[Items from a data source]

- - - - - - -

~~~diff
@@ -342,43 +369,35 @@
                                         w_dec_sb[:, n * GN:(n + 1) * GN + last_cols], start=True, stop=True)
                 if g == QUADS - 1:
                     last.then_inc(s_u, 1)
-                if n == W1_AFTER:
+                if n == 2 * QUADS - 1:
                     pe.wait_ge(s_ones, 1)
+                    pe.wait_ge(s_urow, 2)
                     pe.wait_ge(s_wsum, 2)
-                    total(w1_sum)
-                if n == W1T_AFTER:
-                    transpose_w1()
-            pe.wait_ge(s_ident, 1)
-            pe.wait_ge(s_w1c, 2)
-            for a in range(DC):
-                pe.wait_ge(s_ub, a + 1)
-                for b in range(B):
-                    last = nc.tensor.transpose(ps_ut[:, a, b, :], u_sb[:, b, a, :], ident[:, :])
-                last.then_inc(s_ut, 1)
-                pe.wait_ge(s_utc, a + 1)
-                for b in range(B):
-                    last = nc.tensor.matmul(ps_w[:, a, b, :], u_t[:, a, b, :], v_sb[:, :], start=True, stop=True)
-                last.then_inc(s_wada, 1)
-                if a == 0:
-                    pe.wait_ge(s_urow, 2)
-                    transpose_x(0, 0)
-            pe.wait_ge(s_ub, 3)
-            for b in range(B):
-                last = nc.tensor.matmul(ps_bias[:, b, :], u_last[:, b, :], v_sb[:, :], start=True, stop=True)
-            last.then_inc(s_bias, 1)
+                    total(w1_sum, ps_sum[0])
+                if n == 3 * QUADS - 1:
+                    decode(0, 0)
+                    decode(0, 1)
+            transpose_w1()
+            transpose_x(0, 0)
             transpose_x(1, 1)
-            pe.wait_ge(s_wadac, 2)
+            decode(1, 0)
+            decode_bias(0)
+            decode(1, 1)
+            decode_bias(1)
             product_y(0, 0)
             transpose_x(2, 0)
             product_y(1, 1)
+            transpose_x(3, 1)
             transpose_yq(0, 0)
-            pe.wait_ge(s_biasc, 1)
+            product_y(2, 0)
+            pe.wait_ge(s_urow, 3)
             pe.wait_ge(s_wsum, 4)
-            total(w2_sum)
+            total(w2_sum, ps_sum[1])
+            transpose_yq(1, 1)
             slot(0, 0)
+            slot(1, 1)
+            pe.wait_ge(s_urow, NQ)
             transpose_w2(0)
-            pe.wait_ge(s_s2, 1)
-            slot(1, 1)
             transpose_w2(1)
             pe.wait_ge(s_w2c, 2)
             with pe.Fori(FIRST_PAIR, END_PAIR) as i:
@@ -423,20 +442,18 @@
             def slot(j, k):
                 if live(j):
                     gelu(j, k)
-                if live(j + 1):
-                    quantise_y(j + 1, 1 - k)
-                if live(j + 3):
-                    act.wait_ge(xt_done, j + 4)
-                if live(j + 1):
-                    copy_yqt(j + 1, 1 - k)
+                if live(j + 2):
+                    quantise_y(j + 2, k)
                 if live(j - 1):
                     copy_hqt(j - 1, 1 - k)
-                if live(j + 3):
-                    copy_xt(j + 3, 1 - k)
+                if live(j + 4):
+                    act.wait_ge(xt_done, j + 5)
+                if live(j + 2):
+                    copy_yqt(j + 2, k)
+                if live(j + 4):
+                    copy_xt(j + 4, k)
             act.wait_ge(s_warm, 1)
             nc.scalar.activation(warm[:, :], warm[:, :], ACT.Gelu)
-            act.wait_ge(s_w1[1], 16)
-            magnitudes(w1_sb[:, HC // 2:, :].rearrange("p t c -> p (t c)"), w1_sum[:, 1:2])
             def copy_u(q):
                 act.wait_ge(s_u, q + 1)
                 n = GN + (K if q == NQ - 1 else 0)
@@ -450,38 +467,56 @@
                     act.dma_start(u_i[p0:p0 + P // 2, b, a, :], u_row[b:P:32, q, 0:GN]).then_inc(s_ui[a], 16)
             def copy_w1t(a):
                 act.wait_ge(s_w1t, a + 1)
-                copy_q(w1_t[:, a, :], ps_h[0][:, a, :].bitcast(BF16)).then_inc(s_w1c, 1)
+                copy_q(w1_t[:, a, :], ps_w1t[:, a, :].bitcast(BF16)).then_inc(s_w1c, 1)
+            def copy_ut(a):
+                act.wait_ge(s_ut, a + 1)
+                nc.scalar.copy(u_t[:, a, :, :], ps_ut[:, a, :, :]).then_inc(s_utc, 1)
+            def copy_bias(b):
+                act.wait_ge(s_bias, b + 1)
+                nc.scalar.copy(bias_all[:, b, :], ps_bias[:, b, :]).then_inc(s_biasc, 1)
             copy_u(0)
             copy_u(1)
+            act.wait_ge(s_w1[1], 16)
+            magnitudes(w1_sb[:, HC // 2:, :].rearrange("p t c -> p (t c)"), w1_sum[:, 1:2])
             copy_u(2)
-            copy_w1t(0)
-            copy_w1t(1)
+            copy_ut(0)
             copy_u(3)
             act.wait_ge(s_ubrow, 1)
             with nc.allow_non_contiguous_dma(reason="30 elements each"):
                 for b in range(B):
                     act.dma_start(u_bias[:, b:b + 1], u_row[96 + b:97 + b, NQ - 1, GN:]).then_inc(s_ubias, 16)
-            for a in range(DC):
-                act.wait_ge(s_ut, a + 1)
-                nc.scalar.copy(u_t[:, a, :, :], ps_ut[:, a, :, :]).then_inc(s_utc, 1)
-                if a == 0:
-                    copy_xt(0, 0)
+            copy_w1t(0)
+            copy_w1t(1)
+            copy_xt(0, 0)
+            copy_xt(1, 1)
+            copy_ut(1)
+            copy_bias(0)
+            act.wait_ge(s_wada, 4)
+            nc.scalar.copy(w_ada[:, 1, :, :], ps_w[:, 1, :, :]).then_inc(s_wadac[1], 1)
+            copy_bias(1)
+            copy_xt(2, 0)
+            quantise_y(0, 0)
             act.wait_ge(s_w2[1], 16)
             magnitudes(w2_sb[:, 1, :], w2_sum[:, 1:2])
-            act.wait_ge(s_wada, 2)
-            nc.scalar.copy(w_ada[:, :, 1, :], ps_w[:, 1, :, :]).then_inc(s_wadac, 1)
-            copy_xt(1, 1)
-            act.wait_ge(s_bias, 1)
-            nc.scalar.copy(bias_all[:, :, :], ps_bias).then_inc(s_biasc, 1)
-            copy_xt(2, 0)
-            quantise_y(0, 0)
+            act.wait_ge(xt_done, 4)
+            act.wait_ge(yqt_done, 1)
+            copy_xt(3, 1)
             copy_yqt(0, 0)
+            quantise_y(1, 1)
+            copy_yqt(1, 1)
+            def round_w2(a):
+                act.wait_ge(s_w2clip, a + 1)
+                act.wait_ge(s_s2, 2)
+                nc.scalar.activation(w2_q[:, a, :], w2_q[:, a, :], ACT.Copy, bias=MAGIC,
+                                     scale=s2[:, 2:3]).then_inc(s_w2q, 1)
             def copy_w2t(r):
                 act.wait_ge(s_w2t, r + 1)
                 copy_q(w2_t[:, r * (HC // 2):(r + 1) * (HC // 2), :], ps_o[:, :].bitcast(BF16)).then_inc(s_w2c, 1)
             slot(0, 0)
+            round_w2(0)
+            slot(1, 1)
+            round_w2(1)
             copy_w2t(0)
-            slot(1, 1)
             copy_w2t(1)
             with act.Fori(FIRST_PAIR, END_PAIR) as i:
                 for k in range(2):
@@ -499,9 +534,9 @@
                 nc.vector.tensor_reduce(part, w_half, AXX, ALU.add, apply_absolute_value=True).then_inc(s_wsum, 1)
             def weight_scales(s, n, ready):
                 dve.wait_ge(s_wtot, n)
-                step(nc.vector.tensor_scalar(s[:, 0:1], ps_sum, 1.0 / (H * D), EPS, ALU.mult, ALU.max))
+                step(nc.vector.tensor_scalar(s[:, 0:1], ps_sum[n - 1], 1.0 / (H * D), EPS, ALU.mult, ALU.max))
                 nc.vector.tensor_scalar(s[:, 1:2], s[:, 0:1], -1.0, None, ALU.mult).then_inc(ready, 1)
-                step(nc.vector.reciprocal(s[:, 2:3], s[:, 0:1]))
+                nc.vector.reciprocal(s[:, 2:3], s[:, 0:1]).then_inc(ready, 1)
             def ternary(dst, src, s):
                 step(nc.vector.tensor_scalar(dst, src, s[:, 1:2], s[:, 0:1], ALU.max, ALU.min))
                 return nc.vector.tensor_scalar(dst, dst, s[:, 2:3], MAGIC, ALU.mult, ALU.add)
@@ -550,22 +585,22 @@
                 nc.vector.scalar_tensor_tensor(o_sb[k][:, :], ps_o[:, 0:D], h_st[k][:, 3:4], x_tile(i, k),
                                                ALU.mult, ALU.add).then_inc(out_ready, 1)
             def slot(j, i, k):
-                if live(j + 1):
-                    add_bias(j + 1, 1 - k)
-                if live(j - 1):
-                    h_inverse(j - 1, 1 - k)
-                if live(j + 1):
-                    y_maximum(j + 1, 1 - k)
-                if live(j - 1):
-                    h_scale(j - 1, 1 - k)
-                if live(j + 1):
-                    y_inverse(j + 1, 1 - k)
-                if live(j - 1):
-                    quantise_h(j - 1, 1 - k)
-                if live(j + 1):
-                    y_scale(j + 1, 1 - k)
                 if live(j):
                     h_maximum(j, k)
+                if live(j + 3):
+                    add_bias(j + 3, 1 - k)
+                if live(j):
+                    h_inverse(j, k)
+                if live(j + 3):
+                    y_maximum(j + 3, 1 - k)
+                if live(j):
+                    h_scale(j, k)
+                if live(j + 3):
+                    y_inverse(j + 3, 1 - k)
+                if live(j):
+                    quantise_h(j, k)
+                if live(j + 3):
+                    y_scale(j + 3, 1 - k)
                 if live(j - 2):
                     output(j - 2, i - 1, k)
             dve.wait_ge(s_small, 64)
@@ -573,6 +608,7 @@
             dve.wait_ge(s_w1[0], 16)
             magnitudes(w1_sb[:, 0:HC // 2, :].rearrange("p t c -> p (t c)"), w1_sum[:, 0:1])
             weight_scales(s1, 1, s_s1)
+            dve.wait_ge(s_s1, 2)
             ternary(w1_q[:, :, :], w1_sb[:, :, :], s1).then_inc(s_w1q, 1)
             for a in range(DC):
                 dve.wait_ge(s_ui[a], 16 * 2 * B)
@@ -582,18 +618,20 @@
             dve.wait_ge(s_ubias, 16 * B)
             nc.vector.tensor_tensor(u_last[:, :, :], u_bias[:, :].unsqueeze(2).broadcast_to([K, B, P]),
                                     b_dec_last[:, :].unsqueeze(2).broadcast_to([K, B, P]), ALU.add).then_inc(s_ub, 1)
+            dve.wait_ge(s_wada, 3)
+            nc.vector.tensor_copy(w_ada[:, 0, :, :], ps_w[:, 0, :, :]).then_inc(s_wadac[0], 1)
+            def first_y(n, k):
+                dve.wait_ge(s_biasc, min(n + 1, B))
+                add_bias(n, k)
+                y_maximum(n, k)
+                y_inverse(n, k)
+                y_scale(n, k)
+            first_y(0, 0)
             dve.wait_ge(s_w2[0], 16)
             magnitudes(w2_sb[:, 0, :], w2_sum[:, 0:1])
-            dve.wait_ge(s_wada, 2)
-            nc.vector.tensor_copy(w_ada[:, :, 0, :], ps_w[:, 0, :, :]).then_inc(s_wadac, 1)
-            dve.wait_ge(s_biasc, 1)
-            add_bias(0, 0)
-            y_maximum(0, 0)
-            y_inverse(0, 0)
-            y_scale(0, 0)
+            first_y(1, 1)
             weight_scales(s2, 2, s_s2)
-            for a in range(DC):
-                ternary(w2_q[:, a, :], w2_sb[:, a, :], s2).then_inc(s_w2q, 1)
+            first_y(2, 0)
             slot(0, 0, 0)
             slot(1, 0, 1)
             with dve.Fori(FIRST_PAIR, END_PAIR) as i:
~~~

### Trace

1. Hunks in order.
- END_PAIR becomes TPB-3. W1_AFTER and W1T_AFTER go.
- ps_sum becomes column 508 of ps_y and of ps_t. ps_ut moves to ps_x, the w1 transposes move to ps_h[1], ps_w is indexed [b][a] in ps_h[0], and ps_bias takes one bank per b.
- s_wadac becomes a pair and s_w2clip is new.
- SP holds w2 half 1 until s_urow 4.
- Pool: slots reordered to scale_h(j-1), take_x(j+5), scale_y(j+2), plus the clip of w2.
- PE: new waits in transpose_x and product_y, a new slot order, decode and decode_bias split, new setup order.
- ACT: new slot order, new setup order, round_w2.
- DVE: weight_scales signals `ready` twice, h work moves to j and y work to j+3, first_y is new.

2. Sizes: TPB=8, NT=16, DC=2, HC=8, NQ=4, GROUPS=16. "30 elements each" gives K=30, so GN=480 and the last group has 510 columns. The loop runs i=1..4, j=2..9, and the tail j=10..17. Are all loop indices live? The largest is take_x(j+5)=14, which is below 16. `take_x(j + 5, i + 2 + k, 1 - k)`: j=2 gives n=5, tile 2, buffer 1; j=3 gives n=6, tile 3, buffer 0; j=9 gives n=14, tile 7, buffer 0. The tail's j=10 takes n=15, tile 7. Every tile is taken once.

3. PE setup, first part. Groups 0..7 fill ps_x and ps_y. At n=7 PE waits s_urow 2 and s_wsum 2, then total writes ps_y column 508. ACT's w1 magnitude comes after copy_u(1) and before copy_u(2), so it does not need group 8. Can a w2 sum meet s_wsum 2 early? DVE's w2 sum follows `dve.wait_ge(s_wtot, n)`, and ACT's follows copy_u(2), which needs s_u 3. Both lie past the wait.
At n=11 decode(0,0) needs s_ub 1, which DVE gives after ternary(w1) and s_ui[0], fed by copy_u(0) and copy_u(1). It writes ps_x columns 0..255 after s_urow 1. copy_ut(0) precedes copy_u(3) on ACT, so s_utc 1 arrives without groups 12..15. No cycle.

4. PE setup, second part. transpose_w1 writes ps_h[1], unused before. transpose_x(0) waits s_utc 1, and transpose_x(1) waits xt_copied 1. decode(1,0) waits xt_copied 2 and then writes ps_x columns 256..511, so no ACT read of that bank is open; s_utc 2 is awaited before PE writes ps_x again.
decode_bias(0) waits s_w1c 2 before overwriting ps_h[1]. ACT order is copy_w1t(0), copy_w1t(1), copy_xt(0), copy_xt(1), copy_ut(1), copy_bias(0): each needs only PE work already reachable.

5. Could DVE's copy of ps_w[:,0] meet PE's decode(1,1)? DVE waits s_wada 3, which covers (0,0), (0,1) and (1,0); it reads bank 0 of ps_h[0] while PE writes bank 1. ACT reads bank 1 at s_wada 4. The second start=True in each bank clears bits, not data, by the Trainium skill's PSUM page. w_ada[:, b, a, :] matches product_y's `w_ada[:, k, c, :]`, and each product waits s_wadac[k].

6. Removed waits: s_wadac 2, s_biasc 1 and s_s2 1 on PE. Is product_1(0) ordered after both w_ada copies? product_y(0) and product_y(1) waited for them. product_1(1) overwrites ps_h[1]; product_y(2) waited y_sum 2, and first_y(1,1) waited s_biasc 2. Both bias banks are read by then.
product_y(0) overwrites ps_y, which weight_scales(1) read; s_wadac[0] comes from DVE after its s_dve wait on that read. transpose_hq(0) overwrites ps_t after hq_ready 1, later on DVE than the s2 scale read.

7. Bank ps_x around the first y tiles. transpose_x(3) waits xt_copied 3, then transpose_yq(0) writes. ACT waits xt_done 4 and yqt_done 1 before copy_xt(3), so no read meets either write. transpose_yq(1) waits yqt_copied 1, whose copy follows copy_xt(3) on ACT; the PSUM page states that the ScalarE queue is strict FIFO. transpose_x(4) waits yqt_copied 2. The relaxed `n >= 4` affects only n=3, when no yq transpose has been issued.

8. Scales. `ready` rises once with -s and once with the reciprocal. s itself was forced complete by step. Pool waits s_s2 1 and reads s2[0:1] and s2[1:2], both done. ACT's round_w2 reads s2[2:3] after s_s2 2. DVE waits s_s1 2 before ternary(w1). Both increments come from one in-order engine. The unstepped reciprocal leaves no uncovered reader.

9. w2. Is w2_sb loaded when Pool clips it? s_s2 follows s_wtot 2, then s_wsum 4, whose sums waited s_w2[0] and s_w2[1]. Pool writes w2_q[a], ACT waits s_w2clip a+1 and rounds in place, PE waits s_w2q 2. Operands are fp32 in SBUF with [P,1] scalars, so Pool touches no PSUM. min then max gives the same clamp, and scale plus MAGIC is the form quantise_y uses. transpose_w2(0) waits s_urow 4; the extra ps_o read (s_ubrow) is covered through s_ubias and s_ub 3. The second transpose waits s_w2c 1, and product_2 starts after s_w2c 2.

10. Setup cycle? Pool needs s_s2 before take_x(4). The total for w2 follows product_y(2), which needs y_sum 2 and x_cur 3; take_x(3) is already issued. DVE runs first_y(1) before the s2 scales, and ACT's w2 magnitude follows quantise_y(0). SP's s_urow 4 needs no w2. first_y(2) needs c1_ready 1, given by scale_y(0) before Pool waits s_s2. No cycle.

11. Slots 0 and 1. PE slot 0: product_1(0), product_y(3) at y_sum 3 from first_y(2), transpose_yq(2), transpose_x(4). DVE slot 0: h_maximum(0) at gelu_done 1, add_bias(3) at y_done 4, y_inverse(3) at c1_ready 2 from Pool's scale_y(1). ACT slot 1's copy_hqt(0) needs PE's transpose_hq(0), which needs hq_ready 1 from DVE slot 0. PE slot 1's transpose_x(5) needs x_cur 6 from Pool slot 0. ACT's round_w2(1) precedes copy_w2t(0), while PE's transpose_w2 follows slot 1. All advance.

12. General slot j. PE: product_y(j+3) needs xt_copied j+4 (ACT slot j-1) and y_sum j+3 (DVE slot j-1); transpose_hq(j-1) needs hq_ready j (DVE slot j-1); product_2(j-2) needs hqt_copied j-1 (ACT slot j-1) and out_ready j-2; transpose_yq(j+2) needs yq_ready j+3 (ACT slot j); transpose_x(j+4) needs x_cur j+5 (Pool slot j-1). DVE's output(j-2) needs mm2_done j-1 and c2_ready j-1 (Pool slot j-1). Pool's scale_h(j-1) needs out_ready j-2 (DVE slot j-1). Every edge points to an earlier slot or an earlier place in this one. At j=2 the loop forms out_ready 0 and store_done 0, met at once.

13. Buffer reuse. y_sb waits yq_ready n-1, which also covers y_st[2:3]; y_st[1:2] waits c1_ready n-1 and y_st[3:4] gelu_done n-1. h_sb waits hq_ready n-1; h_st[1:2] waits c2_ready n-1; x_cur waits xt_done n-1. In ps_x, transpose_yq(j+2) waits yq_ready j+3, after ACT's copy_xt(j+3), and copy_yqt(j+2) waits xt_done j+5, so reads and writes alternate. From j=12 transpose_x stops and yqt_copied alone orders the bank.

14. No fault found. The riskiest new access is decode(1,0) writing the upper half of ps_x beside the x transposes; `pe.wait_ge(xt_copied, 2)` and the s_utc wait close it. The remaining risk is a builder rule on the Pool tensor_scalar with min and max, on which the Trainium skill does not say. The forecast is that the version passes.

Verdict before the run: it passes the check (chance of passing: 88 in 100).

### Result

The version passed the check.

- - - - - - -

REQUIRED ACTION> Both the line containing "- s_wadac becomes a pair and s_w2clip is new." and the line containing "4. PE setup, second" belong in the answer. Print them and every line above that falls between them exactly, and no others.

TASK ANSWER>
- s_wadac becomes a pair and s_w2clip is new.
- SP holds w2 half 1 until s_urow 4.
- Pool: slots reordered to scale_h(j-1), take_x(j+5), scale_y(j+2), plus the clip of w2.
- PE: new waits in transpose_x and product_y, a new slot order, decode and decode_bias split, new setup order.
- ACT: new slot order, new setup order, round_w2.
- DVE: weight_scales signals `ready` twice, h work moves to j and y work to j+3, first_y is new.

2. Sizes: TPB=8, NT=16, DC=2, HC=8, NQ=4, GROUPS=16. "30 elements each" gives K=30, so GN=480 and the last group has 510 columns. The loop runs i=1..4, j=2..9, and the tail j=10..17. Are all loop indices live? The largest is take_x(j+5)=14, which is below 16. `take_x(j + 5, i + 2 + k, 1 - k)`: j=2 gives n=5, tile 2, buffer 1; j=3 gives n=6, tile 3, buffer 0; j=9 gives n=14, tile 7, buffer 0. The tail's j=10 takes n=15, tile 7. Every tile is taken once.

3. PE setup, first part. Groups 0..7 fill ps_x and ps_y. At n=7 PE waits s_urow 2 and s_wsum 2, then total writes ps_y column 508. ACT's w1 magnitude comes after copy_u(1) and before copy_u(2), so it does not need group 8. Can a w2 sum meet s_wsum 2 early? DVE's w2 sum follows `dve.wait_ge(s_wtot, n)`, and ACT's follows copy_u(2), which needs s_u 3. Both lie past the wait.
At n=11 decode(0,0) needs s_ub 1, which DVE gives after ternary(w1) and s_ui[0], fed by copy_u(0) and copy_u(1). It writes ps_x columns 0..255 after s_urow 1. copy_ut(0) precedes copy_u(3) on ACT, so s_utc 1 arrives without groups 12..15. No cycle.

4. PE setup, second part. transpose_w1 writes ps_h[1], unused before. transpose_x(0) waits s_utc 1, and transpose_x(1) waits xt_copied 1. decode(1,0) waits xt_copied 2 and then writes ps_x columns 256..511, so no ACT read of that bank is open; s_utc 2 is awaited before PE writes ps_x again.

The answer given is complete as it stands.